Pensata | Juliana de Albuquerque

Os riscos da leitura

A coluna Pensata abre espaço para que autores reflitam sobre um tema sugerido pela equipe do Cândido. Nesta edição, Juliana de Albuquerque questiona se a leitura, por si só, surte efeito positivo no desenvolvimento do indivíduo.

Talvez, mesmo inconscientemente, tenhamos a impressão de que a leitura nos transforma em pessoas melhores, forçando-nos a exercitar habilidades sociais e afetivas que muitas vezes não encontramos oportunidade de fazer uso em nosso cotidiano.
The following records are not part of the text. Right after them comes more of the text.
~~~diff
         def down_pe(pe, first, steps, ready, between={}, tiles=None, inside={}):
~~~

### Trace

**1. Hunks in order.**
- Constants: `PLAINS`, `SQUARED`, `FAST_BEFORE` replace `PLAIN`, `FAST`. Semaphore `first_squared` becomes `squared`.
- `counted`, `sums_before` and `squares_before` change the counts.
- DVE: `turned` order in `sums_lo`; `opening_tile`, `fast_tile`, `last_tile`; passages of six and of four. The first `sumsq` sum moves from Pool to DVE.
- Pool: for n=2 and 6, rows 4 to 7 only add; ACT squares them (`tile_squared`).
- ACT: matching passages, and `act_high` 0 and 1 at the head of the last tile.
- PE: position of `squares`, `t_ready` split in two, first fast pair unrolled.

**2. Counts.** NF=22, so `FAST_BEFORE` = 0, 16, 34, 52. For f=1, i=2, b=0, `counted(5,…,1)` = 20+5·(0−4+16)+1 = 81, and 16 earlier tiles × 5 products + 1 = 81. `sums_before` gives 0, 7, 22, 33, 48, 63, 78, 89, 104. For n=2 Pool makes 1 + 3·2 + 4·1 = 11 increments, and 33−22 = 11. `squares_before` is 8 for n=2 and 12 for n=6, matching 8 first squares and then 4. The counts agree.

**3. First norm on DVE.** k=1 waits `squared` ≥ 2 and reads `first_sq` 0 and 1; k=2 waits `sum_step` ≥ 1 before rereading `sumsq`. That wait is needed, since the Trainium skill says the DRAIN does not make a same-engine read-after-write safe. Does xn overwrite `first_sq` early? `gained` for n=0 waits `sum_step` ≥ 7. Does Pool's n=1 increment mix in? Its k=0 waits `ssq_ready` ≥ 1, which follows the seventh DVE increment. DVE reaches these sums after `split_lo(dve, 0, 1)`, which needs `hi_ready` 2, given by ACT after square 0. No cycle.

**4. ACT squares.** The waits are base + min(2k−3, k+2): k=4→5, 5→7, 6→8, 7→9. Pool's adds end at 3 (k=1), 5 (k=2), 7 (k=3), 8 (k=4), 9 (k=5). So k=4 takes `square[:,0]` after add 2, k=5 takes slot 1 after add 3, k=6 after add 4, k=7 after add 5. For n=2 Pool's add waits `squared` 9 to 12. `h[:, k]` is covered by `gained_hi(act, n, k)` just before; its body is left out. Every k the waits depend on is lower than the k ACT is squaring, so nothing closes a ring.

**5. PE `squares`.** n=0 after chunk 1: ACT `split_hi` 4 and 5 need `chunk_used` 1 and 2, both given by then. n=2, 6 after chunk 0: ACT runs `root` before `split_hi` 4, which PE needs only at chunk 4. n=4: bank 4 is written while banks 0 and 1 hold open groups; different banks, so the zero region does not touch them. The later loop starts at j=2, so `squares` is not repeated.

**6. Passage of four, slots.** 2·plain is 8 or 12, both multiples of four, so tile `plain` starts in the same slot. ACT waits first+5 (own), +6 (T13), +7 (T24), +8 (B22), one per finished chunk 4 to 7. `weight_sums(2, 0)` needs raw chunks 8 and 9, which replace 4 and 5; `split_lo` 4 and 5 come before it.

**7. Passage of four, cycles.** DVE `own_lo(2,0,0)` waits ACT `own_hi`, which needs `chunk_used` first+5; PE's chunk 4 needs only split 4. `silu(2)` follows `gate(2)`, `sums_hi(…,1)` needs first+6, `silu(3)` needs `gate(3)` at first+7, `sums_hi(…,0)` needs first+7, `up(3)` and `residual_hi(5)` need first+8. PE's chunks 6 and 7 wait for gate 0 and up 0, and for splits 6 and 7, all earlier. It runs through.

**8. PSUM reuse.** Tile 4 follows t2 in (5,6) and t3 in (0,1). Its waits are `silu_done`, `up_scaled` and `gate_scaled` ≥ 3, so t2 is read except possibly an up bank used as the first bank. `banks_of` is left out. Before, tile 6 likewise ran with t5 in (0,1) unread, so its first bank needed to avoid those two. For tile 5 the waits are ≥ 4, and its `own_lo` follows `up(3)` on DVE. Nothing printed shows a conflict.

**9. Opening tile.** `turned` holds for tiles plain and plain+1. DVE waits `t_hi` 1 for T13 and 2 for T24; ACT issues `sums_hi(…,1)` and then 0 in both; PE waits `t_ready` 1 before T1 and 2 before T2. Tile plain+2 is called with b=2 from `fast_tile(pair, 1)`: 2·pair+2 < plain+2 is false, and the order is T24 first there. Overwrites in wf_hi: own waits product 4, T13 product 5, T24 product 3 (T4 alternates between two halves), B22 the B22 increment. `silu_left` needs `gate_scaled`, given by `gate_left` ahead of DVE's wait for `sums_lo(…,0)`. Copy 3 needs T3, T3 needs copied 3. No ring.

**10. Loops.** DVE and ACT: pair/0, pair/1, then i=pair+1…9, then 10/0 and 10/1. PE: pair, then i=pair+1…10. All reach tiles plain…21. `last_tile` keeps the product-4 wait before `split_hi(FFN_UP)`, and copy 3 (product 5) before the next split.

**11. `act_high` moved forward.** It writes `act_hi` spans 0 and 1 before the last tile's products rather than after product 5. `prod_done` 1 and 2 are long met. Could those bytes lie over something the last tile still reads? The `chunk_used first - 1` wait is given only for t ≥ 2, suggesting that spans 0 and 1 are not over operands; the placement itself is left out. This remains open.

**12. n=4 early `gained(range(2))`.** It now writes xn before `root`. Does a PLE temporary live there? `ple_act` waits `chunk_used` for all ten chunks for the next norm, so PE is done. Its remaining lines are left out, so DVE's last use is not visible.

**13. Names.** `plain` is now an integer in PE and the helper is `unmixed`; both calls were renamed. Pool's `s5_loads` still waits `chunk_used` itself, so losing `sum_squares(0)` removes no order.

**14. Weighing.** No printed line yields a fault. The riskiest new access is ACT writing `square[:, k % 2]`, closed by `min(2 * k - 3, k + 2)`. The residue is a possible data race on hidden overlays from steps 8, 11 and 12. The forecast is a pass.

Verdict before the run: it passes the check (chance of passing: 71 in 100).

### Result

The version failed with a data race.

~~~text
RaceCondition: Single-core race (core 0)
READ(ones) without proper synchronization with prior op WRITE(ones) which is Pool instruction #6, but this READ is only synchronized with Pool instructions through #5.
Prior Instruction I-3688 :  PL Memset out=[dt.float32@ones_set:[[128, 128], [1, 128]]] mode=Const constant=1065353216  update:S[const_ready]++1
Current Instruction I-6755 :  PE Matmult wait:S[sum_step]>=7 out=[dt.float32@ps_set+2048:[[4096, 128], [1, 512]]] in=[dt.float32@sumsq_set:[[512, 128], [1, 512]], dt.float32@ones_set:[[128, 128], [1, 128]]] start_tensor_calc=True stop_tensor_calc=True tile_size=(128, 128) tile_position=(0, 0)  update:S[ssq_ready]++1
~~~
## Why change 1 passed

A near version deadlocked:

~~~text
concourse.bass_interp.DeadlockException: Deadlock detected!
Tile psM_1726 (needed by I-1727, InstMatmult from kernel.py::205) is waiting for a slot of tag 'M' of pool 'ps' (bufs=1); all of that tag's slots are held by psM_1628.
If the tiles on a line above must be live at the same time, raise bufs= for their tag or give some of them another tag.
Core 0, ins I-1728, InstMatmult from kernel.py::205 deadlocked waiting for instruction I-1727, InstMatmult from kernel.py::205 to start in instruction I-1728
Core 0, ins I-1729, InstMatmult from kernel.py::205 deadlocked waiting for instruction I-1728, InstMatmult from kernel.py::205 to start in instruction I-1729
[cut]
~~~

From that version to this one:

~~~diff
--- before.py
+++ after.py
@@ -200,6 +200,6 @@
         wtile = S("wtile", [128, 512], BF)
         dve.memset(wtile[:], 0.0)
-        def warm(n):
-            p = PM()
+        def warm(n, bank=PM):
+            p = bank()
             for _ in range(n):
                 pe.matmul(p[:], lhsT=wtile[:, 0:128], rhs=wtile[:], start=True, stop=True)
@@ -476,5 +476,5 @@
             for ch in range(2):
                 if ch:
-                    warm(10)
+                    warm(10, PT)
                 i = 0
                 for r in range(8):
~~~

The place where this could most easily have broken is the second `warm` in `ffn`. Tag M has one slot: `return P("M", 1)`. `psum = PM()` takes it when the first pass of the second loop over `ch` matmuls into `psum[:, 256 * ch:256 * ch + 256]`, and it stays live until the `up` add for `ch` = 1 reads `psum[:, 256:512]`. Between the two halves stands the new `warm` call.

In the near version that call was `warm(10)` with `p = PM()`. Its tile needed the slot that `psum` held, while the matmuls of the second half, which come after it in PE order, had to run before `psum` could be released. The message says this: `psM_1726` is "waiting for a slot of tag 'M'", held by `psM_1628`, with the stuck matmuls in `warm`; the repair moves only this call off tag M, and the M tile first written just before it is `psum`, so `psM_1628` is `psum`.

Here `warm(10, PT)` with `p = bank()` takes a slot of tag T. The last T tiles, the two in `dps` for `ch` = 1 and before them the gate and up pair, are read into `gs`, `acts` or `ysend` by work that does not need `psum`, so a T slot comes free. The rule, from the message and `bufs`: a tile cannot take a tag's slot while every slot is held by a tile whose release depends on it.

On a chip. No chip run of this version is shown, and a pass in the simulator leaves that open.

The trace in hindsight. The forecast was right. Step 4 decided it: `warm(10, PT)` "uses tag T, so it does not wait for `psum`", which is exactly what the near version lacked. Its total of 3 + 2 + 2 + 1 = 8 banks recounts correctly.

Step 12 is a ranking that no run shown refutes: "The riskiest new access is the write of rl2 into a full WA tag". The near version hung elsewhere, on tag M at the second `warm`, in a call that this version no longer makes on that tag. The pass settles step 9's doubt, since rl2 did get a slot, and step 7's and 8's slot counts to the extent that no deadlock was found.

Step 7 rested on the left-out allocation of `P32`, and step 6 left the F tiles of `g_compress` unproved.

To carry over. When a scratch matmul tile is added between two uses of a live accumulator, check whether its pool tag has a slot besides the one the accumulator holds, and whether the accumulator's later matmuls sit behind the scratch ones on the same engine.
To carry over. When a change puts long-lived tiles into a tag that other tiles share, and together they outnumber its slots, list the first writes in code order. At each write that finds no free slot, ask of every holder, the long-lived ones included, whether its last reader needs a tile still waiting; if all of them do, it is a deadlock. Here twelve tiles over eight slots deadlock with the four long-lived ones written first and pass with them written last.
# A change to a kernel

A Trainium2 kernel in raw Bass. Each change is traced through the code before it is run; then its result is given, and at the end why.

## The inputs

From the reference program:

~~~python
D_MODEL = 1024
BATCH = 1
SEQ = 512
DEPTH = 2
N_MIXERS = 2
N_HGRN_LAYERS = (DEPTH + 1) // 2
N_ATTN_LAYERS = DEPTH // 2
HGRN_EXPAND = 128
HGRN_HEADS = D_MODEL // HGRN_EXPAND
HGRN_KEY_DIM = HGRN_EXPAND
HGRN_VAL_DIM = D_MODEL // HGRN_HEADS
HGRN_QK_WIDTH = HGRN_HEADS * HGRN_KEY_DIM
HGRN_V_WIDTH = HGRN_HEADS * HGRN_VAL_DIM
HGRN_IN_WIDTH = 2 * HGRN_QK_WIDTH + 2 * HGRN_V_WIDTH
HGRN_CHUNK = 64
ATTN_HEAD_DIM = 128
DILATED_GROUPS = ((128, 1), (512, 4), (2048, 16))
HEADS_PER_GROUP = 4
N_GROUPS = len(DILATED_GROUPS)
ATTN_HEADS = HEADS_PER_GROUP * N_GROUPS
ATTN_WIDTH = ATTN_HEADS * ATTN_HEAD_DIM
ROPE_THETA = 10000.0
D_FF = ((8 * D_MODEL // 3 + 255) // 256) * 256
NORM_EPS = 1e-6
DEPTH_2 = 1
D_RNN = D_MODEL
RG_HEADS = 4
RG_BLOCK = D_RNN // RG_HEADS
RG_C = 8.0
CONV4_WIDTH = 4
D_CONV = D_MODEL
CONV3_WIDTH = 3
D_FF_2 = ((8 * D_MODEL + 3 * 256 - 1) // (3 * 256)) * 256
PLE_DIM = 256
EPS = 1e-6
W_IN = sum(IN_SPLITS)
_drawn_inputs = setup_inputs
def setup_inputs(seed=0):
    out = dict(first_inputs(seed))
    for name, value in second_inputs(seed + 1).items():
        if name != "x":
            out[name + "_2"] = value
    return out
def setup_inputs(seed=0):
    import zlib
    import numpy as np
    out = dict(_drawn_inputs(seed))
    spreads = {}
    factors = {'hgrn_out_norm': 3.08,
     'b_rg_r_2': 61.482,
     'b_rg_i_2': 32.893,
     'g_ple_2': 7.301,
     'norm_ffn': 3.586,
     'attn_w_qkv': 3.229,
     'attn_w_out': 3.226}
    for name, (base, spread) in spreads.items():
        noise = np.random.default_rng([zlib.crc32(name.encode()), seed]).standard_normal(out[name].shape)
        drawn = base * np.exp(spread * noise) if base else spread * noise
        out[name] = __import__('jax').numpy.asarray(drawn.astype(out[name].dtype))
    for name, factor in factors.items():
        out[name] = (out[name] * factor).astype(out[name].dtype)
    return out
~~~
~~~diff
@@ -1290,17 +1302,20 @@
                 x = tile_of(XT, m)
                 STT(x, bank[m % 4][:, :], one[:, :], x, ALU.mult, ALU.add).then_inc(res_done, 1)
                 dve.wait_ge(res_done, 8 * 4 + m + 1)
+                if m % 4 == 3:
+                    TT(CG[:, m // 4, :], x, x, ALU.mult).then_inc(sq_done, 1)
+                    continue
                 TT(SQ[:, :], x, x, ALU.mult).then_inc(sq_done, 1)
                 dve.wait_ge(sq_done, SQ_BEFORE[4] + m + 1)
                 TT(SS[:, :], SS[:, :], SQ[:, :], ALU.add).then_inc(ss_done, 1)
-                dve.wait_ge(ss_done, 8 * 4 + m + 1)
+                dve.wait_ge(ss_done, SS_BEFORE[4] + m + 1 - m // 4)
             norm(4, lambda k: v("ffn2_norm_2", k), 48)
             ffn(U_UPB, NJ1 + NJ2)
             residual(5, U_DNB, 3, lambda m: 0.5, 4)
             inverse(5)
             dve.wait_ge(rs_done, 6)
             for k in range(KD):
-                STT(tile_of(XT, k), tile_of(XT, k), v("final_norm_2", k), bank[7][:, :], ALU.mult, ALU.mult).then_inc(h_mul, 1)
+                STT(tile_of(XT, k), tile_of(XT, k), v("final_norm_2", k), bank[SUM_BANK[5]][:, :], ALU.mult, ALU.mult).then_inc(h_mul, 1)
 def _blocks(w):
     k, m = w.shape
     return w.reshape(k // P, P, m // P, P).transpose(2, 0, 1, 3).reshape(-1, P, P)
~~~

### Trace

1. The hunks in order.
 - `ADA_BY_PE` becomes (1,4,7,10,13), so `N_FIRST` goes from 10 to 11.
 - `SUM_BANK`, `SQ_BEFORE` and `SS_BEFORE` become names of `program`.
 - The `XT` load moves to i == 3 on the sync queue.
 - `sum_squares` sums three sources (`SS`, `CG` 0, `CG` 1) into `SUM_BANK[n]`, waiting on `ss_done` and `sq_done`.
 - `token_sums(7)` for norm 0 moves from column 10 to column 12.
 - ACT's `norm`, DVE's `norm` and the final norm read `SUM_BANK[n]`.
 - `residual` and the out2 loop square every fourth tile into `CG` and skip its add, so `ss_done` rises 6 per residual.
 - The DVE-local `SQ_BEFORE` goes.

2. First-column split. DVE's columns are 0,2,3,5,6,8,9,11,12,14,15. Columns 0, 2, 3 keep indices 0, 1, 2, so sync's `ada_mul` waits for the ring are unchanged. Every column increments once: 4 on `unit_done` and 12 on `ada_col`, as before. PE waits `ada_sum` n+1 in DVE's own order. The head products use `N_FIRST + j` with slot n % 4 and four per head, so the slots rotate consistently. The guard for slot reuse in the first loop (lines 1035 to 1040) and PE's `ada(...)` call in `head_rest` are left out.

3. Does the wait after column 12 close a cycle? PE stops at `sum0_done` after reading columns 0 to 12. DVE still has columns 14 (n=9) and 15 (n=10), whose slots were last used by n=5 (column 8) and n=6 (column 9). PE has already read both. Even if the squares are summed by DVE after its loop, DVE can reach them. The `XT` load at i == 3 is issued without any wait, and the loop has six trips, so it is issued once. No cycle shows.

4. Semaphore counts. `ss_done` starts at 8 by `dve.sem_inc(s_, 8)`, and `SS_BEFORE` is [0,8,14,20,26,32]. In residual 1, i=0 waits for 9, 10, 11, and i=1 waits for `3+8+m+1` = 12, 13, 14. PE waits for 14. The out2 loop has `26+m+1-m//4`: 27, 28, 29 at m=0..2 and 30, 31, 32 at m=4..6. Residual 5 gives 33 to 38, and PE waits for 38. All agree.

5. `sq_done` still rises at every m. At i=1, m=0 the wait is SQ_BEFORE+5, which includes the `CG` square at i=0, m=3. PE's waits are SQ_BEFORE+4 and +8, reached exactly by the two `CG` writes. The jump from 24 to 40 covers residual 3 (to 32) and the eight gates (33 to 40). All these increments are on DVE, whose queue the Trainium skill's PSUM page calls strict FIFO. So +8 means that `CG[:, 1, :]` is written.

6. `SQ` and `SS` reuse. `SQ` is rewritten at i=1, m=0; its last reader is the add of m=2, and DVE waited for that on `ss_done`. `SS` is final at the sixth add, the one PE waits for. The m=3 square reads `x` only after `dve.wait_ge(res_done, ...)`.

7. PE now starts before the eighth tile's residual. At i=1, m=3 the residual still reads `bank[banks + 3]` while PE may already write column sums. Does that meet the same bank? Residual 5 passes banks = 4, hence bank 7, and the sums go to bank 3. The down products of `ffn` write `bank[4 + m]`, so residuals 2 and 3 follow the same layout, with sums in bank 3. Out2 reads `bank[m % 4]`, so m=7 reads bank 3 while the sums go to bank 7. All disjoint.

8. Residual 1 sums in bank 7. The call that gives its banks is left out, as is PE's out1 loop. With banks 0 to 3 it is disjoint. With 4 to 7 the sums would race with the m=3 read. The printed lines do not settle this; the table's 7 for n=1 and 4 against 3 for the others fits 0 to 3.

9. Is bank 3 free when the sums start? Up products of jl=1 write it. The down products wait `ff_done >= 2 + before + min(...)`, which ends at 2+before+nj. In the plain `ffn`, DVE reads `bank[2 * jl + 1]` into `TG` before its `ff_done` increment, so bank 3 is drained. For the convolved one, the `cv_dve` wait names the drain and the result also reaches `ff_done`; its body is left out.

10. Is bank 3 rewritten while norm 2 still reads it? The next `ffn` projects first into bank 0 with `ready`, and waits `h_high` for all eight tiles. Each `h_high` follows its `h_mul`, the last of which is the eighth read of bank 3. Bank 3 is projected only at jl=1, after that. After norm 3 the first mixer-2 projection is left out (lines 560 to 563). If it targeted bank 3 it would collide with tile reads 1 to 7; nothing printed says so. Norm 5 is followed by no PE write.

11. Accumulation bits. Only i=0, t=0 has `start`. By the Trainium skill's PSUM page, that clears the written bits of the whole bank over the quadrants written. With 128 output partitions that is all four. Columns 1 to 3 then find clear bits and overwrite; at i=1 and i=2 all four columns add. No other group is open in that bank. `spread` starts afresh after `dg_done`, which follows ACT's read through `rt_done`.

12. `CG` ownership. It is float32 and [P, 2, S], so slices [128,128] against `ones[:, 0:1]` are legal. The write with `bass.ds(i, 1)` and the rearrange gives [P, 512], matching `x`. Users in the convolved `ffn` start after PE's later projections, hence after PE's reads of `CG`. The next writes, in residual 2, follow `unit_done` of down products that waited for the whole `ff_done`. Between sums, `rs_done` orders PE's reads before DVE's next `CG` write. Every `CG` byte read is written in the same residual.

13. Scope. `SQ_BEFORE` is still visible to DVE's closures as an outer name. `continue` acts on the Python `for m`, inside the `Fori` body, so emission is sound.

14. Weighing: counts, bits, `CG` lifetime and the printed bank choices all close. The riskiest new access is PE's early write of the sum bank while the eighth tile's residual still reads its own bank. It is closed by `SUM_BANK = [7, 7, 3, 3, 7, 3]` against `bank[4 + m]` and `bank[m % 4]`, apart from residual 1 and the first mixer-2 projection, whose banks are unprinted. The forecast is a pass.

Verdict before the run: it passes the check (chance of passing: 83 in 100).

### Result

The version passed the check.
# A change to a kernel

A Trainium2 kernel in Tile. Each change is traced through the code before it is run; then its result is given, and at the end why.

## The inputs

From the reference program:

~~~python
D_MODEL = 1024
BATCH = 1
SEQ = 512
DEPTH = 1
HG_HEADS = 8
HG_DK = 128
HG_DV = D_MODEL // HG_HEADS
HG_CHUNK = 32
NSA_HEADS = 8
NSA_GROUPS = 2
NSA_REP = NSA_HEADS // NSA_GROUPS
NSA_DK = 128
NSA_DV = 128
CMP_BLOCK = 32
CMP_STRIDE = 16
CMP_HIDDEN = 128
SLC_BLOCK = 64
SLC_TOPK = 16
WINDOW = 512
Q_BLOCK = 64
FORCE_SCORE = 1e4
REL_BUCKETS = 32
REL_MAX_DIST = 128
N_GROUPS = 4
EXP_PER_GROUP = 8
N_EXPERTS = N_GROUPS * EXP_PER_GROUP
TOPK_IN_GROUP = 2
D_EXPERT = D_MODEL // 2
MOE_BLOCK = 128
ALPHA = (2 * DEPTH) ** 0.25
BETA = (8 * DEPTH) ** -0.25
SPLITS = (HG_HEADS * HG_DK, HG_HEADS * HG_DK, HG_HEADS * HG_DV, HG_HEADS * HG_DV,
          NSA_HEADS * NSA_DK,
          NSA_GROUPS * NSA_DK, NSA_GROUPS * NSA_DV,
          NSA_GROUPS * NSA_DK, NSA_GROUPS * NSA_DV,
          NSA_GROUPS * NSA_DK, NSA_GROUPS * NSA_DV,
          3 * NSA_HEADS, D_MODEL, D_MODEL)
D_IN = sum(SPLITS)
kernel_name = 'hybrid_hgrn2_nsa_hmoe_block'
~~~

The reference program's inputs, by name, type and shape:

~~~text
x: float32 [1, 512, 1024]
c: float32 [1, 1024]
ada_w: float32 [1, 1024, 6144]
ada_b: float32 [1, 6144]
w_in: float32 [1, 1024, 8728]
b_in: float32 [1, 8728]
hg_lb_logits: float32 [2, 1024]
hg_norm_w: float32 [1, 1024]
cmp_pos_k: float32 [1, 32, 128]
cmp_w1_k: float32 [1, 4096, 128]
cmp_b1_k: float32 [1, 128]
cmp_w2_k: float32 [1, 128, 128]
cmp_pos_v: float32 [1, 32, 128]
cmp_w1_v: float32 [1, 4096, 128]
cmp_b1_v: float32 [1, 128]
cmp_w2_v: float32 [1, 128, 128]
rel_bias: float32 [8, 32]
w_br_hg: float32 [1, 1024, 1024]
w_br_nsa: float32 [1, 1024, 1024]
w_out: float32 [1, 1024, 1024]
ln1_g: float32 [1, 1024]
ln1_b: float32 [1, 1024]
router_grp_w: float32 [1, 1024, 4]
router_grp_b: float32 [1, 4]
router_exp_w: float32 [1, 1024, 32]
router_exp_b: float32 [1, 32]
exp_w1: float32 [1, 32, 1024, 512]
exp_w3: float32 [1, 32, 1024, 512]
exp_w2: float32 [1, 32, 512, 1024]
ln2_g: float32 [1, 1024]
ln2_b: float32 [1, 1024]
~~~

Isto posto, não é de surpreender que filósofos e estudiosos do comportamento humano — a exemplo de Martha Nussbaum e Fritz Breithaupt— busquem na literatura uma resposta para as suas pesquisas sobre os efeitos da empatia na conduta moral dos indivíduos. Mas será que todo livro surte igual efeito positivo em nosso desenvolvimento? O que dizer, portanto, das leituras que nos metem em apuros, como os romances de cavalaria que levaram o solitário Dom Quixote a tomar por gigantes simples moinhos de vento?

Entre esses pesquisadores, Breithaupt serve-se da tradição literária alemã para investigar a hipótese de que, muitas vezes, o exercício da empatia através da leitura pode nos colocar em situações indesejáveis, a despertar no indivíduo impulsos contrários à tese de que a nossa identificação com as emoções e circunstâncias de uma personagem estaria relacionada à promoção de práticas que também beneficiam outras pessoas.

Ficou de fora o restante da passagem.